The Many Dimensions of Data Quality
Melissa IN Team | |
When should you introduce a new product line?
How much of your advertising budget should you earmark for social media?
Should you renew your contract with a vendor?
No organization keeps track of the number of decisions they take in a day. What’s common between 99% of these decisions is that they’re backed by data. Data is easy to collect but simply having a ton of data is no guarantee for good decisions. If the data quality is good, your decisions should be profitable but if the organization relies on poor quality data, the decision may prove expensive. So, what makes data good or bad?
6 Core Dimensions of Data Quality
Data can be judged according to innumerable measures. But, 6 core dimensions are commonly used to compare data quality. These are:
The first dimension of data quality checks whether it contains all the essential information. Data can be considered complete even if it is missing certain parameters if these parameters are considered optional.
For example, when entering their name in a lead generation form, some customers may enter their first and last name, some may enter only their first name and some may enter their first, middle and last name. The middle name is usually considered optional while first and last names are mandatory. Thus, in the first and third cases, the records would be considered complete but in the second case, it would be considered incomplete.
Data is considered valid if it conforms to a format or syntax. Reference rules could include checking entries against a minimum-maximum range, length of entry and permitted entries.
Let’s take the address field for example. The pin code in India has 6 digits. Thus, an entry with only 5 digits would be considered invalid. Similarly, say customer IDs must have two alphabetical values followed by 4 numerical values. In this case, AB0050 would be considered valid while AB005 would be invalid.
Accuracy refers to whether or not the data reflects the ‘real world’ values. Accuracy can be judged by common sense as well as by referencing the data against 3rd party date sets.
For example, if a person enters their name as Mickey Mouse, you can safely assume that the name is fake. However, to check the accuracy of a name like Yogesh Sharma one would have to check the data against 3rd party records like driving license records, government ID cards, etc.
Accuracy and validity are closely related since for data to be accurate, the values must be valid and in the correct syntax.
For example, let’s say the accepted format for dates is MM/DD/YYYY and a person’s birthdate is April 9th, 1985. If the person enters the date in the DD/MM/YYYY format, it would be 09/04/1985. However, it would be read as the 4th of September, 1985. This data may not match reference data simply because of wrong formatting and hence would be considered inaccurate.
In many organizations, data is stored in multiple places. To be considered consistent, data values across different records must match each other.
For example, the HR team and the Payroll team may both have independent employee lists. These lists must match each other. Let’s say an employee leaves the organization and his/ her name is removed from the HR list but not from the payroll list. In this case, the data would be considered inconsistent.
Uniqueness implies that an entity should exist only once in a record and should be accessed by a single unique key. For a data set to be considered good quality, it should not contain any duplicate records.
When data is collected through multiple modes, there is a chance for duplication. The salesperson may enter a customer’s name as R. Smith while the customer care representative on the phone may enter his name as Robert Smith. This means that the organization will have two records for the same person.
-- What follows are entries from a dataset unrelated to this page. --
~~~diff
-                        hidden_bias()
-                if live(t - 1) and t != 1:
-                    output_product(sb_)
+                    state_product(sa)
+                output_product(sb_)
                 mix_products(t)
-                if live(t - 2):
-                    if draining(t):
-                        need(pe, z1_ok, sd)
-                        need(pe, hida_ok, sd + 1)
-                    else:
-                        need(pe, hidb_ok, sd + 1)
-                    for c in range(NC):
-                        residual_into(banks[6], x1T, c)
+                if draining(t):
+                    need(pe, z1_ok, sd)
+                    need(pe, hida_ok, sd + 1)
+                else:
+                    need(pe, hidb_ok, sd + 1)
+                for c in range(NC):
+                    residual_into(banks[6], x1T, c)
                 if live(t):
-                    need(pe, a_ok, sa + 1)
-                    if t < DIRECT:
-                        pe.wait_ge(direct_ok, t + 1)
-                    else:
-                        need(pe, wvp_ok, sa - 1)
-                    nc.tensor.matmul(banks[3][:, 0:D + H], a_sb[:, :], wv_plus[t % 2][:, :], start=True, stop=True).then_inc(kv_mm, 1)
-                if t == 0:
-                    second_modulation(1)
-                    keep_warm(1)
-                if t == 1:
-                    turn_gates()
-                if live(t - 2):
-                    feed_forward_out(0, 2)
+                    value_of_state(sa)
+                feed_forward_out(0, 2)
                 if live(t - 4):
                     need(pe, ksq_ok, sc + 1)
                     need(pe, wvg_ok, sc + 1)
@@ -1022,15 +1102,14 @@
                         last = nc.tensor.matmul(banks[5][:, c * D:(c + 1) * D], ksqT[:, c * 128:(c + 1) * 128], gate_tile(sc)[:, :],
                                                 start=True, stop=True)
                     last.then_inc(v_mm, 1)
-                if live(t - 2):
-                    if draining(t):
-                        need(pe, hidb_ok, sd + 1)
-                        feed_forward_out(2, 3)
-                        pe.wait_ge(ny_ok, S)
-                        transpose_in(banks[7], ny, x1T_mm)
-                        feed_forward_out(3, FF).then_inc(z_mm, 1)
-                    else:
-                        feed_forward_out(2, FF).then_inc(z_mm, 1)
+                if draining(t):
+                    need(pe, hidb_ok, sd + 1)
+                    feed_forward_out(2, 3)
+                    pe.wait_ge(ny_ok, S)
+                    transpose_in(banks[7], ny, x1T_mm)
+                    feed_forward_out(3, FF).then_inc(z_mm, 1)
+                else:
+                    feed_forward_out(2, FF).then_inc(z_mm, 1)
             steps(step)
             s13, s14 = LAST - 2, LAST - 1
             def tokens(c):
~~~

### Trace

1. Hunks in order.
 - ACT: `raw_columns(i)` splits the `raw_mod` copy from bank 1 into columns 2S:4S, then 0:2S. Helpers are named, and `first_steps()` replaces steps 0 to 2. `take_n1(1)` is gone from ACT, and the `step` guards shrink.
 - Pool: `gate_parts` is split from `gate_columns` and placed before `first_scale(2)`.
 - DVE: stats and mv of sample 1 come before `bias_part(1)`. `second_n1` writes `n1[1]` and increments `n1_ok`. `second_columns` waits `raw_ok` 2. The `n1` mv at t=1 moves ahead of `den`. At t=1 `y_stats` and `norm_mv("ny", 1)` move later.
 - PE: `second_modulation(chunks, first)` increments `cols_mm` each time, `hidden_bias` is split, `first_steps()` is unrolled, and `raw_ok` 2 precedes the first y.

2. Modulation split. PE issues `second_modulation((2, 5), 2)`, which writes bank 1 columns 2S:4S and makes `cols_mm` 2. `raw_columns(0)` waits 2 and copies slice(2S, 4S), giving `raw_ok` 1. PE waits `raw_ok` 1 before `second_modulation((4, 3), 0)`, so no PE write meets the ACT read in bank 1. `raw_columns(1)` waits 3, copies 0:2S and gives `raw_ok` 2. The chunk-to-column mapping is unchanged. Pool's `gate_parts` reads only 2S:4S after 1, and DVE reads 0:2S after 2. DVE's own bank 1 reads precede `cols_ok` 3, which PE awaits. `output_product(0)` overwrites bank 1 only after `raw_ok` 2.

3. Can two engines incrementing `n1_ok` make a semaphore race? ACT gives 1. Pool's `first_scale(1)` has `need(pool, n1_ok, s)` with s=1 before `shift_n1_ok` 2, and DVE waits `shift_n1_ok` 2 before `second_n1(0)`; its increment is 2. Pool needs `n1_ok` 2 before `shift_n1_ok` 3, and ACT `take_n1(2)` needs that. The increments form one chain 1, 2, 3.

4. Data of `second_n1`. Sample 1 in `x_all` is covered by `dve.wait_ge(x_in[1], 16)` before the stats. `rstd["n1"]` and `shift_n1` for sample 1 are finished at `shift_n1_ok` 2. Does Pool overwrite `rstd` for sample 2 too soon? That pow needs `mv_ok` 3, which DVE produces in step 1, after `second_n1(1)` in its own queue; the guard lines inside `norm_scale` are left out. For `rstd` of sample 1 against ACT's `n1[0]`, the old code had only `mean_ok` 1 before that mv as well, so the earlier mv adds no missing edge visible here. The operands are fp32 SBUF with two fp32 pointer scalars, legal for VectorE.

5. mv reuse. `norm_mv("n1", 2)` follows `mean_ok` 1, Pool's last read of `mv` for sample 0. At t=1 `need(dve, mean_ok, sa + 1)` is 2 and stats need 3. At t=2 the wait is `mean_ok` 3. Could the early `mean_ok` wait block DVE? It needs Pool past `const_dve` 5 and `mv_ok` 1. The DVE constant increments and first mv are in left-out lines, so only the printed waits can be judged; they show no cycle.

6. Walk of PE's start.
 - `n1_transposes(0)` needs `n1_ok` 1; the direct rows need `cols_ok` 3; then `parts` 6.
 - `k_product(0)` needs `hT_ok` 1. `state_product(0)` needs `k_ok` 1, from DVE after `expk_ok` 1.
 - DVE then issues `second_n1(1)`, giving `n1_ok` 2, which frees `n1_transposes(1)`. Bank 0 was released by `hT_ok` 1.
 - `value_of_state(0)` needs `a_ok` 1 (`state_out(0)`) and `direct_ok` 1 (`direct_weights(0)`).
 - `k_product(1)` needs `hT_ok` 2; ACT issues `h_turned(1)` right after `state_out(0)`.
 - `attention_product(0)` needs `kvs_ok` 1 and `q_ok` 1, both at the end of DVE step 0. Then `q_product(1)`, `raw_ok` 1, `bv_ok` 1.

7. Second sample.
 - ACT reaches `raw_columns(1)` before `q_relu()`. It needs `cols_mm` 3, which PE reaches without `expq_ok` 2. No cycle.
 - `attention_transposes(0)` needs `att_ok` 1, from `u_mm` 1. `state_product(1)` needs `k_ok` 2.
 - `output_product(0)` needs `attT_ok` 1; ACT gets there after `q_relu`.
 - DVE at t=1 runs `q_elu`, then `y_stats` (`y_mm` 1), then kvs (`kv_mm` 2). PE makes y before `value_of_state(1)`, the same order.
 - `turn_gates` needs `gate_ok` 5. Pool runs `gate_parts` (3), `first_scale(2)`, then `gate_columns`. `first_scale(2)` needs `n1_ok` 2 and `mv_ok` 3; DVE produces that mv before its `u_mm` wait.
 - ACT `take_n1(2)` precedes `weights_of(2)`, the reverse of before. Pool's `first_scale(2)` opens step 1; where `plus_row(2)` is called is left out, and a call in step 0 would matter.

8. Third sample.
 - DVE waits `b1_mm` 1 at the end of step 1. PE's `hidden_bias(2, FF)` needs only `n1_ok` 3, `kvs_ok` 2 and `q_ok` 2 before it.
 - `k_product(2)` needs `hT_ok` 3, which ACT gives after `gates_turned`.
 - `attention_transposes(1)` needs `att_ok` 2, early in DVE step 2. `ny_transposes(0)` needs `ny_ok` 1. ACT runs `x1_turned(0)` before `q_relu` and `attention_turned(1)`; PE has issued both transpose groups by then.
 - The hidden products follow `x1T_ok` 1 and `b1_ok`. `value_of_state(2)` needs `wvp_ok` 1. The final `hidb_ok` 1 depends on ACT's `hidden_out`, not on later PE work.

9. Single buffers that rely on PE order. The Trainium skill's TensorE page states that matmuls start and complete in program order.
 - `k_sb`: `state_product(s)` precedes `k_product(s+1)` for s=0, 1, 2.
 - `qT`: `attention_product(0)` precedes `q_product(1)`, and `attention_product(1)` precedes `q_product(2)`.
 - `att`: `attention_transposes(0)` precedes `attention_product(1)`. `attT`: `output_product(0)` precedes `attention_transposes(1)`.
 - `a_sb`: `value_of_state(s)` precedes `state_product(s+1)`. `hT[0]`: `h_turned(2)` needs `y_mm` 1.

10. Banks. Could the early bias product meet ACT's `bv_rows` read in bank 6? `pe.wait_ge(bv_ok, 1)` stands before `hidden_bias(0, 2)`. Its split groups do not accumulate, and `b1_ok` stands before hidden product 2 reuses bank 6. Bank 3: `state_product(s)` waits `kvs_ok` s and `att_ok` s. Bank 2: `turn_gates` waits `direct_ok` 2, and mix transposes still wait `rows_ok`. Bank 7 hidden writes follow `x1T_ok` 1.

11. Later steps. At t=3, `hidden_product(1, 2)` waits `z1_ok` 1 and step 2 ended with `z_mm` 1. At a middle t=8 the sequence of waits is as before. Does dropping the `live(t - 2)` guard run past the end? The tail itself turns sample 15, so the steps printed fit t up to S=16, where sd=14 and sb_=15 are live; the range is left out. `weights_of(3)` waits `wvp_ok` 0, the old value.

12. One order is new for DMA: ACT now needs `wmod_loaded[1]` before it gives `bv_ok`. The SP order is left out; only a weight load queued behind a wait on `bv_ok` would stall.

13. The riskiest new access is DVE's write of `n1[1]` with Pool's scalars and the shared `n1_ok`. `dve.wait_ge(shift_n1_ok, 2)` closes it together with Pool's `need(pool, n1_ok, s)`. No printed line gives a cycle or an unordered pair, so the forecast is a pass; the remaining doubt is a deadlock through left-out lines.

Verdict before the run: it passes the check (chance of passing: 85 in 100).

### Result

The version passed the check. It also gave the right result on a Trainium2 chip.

For data to be considered good quality, it must be up to date. This dimension of data quality is particularly important for contact fields such as an address, email and phone number. To check the timeliness of data it must be regularly verified. This is because the data may be correct when the record was first created but may have changed since then.
Other Data Quality Dimensions
In addition to the 6 core dimensions, data quality can also be measured against other factors. This can be important when determining the usability of the data. For example, data may be accurate, valid, up to date, consistent, unique and complete but may need to be accessed by a person who speaks only Dutch. If this data were in English, it would serve no purpose since the user would be unable to understand it.
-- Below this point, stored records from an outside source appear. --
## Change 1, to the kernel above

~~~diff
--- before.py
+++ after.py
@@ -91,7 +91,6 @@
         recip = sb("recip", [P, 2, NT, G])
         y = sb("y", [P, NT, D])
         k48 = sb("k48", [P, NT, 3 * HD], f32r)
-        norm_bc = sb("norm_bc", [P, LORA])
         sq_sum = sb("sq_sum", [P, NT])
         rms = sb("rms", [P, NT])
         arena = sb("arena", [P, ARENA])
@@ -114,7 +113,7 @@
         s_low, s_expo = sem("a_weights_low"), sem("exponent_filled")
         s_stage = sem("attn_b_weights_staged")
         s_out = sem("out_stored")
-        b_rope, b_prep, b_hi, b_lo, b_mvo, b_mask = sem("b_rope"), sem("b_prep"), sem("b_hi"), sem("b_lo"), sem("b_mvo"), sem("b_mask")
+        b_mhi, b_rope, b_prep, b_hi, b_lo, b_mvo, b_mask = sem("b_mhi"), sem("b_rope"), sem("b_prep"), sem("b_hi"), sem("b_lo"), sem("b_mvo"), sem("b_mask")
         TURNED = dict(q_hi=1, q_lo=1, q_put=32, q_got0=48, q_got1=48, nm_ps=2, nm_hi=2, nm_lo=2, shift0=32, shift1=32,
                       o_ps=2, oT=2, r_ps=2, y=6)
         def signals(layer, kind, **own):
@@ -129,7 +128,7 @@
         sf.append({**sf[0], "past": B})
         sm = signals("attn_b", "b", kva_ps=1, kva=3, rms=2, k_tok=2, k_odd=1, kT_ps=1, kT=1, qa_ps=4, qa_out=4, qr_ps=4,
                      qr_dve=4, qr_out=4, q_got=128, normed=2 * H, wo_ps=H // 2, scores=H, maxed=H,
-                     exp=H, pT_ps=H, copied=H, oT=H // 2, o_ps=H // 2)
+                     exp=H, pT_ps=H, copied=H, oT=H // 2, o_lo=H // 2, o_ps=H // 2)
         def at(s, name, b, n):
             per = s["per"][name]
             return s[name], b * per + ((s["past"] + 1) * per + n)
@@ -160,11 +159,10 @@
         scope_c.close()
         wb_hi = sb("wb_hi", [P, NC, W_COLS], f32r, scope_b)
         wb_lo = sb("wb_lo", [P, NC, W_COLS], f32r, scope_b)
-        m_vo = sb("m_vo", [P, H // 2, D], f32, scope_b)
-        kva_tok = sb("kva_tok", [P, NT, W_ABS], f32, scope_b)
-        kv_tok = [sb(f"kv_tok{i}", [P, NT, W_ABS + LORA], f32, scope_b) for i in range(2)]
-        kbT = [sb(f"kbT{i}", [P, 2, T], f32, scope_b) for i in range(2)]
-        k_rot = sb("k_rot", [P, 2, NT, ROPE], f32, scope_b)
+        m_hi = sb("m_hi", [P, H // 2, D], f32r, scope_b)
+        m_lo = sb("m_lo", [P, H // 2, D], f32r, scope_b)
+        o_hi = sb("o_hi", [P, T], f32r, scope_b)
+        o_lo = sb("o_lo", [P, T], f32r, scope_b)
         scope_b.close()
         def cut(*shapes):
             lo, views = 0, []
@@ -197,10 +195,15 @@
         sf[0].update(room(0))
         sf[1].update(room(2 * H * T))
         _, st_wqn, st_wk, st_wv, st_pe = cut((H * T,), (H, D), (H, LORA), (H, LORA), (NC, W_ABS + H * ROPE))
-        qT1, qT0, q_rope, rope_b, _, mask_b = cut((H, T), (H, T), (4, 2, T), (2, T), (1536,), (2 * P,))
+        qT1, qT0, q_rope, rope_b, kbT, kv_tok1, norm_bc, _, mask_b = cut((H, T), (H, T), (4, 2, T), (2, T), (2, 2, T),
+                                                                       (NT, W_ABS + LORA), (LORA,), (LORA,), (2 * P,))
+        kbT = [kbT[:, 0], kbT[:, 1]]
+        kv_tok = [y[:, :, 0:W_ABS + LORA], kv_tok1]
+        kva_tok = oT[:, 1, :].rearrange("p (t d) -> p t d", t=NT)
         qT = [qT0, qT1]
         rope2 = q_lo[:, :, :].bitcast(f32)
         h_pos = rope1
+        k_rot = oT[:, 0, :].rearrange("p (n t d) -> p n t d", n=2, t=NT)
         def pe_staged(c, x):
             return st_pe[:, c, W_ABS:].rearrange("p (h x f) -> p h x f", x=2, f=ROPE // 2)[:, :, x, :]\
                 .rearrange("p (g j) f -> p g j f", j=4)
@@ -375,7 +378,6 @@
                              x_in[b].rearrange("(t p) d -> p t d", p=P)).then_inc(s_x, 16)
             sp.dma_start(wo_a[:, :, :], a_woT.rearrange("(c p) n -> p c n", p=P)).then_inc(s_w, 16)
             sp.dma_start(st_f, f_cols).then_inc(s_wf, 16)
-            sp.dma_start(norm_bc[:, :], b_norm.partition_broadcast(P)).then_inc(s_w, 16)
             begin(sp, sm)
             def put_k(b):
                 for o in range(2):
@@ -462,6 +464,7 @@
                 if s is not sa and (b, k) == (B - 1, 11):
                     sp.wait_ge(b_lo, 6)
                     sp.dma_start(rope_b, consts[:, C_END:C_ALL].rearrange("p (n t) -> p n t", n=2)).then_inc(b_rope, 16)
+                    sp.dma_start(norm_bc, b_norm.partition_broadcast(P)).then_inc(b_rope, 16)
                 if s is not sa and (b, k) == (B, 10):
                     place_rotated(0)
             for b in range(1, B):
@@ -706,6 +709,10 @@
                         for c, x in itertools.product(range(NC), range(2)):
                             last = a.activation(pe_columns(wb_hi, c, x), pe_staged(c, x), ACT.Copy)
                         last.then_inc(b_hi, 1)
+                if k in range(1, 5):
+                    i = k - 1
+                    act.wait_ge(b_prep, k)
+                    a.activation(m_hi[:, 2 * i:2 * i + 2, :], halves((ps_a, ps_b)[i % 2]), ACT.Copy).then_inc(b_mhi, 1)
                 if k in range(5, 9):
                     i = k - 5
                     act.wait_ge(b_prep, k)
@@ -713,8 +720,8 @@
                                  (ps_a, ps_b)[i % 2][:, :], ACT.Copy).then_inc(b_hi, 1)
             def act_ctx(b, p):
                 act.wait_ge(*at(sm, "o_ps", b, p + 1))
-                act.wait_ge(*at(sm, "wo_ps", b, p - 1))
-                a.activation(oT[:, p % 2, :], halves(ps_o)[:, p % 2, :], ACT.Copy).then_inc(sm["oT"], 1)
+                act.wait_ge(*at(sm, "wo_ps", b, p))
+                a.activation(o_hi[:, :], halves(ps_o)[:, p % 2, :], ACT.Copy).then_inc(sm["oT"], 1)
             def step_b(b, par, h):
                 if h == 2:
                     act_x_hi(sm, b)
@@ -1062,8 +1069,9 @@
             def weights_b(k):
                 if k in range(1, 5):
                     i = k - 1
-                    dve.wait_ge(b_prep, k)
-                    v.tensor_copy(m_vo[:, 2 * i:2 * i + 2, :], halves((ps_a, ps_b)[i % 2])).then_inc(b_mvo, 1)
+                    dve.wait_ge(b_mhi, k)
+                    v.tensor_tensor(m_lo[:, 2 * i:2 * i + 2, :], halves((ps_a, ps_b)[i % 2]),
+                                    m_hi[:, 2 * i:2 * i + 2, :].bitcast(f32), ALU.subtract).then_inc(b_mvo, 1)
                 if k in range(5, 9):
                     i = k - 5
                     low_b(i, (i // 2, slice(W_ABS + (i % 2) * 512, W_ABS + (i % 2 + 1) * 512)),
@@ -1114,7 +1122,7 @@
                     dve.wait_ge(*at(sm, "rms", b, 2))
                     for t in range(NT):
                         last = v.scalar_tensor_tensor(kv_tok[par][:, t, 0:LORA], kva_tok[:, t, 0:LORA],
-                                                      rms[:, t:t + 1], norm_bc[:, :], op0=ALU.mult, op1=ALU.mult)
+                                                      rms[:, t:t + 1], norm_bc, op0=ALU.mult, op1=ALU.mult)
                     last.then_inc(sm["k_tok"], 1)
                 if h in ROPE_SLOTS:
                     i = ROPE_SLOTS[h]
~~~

Quality can be assessed at various levels and data that is considered good quality according to its completeness at one level may be considered poor quality at another. For example, a customer record with the customer’s name, phone number and address that meets all the above factors may be considered good quality data for an organization’s product delivery team.
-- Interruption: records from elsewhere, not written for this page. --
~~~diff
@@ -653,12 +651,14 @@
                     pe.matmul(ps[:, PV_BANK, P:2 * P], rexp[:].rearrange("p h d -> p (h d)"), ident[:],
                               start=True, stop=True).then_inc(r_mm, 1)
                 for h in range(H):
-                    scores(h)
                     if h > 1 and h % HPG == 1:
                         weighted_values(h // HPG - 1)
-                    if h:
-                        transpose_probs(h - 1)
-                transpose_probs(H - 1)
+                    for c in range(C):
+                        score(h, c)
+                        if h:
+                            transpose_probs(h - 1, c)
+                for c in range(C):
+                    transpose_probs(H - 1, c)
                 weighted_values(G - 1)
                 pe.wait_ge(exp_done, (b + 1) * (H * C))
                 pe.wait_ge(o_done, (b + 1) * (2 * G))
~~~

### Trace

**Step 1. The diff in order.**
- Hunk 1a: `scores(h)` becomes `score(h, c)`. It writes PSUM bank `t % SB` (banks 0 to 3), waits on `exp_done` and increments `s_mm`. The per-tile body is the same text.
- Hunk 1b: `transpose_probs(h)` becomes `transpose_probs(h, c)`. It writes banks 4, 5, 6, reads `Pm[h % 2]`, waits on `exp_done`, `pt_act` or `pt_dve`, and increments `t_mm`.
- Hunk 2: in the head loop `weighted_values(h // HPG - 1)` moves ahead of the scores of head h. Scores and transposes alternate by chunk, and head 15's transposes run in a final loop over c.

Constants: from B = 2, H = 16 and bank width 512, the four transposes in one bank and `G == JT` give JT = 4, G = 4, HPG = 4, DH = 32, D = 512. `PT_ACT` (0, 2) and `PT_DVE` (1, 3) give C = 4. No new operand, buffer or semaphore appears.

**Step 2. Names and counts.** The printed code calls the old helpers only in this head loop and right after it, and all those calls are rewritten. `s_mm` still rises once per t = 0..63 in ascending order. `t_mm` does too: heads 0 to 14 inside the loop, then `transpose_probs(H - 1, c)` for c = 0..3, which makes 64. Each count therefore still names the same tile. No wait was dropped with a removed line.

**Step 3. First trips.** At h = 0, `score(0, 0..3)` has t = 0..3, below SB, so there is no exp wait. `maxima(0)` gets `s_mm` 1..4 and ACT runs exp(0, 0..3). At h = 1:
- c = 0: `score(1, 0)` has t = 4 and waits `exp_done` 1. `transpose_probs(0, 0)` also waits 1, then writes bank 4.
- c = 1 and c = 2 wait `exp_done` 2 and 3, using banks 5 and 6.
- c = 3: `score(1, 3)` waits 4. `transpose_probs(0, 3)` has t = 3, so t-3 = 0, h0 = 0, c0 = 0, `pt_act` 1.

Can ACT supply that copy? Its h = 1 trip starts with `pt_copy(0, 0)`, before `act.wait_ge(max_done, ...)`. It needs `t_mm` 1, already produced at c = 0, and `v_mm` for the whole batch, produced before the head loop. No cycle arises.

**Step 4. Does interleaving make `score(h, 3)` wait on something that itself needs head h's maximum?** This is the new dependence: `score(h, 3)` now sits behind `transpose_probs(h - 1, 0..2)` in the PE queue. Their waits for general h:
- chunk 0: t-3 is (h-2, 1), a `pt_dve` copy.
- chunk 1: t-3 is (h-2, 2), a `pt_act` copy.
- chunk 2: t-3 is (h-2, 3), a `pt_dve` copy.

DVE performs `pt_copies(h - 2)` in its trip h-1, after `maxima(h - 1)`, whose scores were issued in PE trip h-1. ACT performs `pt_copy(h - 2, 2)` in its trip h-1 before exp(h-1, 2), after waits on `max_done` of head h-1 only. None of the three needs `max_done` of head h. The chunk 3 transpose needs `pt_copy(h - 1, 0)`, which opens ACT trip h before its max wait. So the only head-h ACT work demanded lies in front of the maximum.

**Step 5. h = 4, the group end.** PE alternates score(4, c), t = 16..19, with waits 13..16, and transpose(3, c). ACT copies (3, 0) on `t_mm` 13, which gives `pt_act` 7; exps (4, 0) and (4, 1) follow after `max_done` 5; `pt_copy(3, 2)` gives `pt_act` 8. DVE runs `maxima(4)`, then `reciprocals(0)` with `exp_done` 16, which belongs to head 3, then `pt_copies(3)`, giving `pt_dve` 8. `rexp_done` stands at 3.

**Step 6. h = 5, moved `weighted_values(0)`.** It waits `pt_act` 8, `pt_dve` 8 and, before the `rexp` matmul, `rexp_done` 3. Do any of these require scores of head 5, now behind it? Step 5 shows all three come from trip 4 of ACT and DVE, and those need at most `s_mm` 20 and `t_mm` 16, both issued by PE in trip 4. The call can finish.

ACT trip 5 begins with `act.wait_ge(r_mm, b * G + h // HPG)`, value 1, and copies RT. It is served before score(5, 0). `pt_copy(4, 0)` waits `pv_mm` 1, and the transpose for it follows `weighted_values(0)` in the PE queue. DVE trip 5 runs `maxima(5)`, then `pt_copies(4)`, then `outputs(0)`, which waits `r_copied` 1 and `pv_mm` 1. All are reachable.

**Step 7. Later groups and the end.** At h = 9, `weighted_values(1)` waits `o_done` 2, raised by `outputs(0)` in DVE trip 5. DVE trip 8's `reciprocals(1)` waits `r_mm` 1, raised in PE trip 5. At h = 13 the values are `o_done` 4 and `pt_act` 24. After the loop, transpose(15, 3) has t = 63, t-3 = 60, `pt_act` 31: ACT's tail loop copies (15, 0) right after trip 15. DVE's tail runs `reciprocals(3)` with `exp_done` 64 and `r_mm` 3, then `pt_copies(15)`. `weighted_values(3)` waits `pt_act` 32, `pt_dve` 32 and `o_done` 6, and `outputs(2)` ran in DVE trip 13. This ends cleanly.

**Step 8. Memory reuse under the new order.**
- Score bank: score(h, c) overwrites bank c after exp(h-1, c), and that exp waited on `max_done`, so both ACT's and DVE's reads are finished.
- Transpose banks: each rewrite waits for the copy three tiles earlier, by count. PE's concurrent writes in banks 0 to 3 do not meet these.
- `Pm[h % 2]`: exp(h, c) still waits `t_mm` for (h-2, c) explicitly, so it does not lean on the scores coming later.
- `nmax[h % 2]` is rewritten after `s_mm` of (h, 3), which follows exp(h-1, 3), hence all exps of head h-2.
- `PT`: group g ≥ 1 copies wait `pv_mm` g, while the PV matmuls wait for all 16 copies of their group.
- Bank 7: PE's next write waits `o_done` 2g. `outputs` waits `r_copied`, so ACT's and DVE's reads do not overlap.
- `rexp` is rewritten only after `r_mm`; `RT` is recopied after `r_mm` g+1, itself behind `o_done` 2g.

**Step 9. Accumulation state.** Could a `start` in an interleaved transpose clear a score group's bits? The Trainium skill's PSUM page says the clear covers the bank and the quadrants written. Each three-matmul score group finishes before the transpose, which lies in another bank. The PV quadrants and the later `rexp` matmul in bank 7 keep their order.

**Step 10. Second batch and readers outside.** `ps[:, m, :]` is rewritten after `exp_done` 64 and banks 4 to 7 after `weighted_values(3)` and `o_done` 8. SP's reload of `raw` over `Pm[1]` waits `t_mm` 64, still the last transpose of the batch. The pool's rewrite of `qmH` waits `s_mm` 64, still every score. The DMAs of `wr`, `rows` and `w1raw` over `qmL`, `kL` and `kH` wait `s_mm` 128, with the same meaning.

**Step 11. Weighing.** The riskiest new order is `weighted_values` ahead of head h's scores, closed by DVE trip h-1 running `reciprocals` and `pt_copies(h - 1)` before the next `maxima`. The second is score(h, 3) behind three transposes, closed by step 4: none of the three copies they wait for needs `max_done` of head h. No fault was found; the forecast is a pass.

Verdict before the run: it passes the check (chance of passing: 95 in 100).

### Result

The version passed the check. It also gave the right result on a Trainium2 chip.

However, this record may be considered poor quality by the marketing team since it does not contain the customer’s age and gender.
Improving Your Data Quality
Assessing data quality is not a one-time exercise. This must an ongoing process to ensure that data is considered good according to all the above dimensions. At the same time, organizations must also ensure that this process does not inconvenience their customers.
For example, asking customers to verify the email address by clicking a link contained in an email every month may be tiresome. Instead, it is better to partner with an agency that specializes in global identity verification and data quality solutions.
These solutions don’t just check existing data against quality standards, they also enhance data by correcting typographic errors and completing fields. All of this without any extra effort from your team or your customers!